● **ASSIGNMENT**
Go through each line of the records below and count those with the word "because"; give only the total.

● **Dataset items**
+++++
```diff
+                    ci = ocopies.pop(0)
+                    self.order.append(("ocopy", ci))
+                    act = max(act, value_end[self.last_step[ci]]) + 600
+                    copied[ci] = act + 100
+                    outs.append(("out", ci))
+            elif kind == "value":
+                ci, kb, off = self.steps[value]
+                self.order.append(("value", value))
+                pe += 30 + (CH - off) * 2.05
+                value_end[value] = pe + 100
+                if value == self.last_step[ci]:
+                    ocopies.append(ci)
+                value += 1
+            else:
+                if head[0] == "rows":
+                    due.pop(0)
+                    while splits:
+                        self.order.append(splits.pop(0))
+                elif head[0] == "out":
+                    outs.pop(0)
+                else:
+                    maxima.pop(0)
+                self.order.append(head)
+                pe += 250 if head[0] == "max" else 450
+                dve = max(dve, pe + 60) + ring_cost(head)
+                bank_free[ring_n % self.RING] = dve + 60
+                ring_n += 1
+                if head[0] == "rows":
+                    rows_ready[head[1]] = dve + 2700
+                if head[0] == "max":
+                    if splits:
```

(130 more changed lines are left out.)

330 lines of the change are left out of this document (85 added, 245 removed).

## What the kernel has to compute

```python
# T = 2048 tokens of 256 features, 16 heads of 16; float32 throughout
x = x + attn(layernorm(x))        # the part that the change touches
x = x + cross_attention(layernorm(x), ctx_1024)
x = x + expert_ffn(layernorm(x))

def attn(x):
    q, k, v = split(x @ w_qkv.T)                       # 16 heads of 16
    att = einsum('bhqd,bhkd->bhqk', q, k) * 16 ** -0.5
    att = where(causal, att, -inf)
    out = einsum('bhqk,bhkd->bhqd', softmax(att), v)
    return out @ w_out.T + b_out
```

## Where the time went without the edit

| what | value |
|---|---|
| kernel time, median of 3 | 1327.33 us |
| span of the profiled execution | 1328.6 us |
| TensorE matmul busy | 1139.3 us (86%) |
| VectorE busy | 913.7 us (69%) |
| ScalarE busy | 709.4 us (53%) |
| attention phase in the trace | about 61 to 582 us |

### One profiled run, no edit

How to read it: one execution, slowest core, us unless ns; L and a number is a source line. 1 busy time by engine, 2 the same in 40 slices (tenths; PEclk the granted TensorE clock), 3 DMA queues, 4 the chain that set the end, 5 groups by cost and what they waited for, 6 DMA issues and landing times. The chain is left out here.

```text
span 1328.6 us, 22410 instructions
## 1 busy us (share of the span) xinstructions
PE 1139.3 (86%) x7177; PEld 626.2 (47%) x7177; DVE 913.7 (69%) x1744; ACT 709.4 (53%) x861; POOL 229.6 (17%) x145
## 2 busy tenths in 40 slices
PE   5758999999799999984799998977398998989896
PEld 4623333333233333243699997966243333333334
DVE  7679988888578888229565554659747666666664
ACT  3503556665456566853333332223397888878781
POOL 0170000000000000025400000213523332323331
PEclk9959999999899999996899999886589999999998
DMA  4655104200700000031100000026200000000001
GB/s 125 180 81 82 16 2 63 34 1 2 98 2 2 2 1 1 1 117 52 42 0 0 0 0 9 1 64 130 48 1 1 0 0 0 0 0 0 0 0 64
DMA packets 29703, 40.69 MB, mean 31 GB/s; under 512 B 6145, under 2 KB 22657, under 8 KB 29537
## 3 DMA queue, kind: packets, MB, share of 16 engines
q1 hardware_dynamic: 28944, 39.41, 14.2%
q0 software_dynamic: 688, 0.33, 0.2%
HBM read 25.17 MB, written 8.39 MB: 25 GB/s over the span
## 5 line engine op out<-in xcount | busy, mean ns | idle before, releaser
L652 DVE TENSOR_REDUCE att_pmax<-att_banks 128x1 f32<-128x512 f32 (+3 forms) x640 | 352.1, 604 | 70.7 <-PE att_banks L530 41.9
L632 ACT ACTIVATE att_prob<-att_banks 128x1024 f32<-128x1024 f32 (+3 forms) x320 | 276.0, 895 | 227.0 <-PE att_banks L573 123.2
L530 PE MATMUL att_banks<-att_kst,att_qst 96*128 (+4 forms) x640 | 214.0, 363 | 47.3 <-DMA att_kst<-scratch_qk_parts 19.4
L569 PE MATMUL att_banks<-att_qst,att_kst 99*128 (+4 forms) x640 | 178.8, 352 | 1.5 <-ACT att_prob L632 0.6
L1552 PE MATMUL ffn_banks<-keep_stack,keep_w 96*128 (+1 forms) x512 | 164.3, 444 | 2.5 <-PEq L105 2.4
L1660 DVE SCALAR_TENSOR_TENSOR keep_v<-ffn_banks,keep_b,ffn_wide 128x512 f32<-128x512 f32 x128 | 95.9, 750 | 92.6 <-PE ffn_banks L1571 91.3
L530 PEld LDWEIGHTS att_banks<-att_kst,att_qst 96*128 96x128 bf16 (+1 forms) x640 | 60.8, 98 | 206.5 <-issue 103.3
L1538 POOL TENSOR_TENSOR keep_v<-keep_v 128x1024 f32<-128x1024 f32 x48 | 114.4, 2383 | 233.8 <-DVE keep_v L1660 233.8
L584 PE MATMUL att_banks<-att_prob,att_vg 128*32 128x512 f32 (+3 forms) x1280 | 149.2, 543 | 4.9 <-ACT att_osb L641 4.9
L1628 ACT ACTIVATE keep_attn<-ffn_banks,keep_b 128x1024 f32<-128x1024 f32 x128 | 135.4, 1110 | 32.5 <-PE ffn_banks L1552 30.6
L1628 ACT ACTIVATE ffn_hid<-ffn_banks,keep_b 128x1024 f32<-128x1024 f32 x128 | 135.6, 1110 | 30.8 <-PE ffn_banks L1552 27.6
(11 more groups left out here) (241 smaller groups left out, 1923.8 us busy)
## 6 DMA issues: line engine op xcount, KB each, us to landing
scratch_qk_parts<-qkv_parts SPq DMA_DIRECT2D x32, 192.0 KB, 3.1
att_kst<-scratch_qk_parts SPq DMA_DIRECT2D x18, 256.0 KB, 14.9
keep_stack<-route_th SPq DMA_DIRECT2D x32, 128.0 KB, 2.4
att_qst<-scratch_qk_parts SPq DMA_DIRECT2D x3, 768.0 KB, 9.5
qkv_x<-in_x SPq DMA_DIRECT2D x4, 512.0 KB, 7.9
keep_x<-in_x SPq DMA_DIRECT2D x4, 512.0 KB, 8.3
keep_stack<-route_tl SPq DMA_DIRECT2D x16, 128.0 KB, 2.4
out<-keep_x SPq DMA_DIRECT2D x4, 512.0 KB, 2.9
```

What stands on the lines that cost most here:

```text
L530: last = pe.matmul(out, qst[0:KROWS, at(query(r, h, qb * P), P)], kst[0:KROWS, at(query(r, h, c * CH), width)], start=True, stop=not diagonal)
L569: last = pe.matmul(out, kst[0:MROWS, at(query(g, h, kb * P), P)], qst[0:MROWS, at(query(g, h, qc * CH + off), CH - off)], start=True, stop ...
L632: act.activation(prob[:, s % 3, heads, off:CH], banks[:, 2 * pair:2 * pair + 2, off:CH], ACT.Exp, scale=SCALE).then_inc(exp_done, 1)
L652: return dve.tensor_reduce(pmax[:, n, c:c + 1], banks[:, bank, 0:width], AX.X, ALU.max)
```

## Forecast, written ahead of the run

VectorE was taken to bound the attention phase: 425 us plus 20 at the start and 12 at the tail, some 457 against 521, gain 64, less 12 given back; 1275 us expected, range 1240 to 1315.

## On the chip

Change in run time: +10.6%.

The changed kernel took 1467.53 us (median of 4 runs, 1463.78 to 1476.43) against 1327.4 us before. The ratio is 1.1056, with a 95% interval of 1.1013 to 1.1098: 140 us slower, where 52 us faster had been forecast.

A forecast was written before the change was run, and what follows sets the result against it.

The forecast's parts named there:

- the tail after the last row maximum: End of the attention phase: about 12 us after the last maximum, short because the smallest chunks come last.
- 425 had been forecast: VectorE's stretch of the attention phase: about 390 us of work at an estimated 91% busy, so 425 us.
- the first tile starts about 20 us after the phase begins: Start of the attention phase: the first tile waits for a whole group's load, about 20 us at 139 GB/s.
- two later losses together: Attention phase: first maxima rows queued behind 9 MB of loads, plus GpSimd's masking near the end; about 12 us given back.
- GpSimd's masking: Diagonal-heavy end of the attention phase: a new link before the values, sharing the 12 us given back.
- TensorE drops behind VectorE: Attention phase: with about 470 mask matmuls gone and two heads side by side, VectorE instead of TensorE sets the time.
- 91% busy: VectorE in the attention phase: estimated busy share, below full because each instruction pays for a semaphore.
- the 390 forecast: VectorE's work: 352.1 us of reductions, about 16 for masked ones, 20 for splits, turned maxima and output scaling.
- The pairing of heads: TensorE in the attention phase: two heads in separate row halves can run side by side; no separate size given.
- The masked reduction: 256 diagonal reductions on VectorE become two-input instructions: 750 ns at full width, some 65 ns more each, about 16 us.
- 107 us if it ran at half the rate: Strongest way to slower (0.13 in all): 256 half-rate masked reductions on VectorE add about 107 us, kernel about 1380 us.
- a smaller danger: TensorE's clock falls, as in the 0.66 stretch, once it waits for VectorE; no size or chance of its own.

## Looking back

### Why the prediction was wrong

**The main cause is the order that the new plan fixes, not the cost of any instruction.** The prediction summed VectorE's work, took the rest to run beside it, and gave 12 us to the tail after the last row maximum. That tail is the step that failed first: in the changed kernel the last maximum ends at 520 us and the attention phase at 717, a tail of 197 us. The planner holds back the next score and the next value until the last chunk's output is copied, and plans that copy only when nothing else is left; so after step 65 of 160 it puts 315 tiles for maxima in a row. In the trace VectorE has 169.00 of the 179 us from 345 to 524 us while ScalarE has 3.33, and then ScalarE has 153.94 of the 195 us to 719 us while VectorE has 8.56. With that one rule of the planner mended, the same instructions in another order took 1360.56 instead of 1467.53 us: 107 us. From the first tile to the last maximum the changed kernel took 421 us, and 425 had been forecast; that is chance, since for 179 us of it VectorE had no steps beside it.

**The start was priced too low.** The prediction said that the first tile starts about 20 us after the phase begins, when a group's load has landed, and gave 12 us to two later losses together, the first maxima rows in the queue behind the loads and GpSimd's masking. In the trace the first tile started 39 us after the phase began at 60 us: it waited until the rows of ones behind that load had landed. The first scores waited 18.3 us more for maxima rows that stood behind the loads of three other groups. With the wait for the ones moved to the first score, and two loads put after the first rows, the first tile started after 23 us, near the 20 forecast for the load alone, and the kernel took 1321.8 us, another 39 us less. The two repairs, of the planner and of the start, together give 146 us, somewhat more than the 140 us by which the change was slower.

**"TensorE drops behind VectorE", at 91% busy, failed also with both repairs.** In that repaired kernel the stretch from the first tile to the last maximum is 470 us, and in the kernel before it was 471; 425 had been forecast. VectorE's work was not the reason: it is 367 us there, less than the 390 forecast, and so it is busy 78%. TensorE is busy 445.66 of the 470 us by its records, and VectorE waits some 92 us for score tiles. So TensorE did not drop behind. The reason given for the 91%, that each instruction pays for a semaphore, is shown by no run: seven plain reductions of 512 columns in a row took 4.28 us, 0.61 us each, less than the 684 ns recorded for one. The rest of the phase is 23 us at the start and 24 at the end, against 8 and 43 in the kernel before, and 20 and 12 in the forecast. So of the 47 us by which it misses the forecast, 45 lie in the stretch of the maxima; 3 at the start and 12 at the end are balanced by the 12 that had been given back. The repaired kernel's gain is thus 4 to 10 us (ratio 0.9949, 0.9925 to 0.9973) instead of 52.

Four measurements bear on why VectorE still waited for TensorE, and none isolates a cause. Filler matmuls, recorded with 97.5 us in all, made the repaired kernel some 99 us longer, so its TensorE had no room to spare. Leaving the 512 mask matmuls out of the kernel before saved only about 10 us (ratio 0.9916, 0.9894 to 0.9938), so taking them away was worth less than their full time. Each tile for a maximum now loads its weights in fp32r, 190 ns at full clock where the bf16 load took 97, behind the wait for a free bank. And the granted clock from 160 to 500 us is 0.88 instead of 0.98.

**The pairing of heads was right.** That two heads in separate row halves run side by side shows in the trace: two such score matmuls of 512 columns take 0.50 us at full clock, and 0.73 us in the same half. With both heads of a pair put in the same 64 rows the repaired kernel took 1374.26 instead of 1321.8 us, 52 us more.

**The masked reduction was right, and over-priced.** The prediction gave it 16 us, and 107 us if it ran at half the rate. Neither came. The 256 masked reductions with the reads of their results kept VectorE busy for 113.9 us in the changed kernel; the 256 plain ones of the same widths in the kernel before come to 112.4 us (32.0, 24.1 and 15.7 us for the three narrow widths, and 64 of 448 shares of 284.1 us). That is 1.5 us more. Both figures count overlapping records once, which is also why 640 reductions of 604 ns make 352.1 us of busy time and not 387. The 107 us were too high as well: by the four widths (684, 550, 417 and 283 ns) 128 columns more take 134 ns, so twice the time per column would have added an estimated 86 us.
+++++
● **SOLUTION TO THE PROBLEM**
2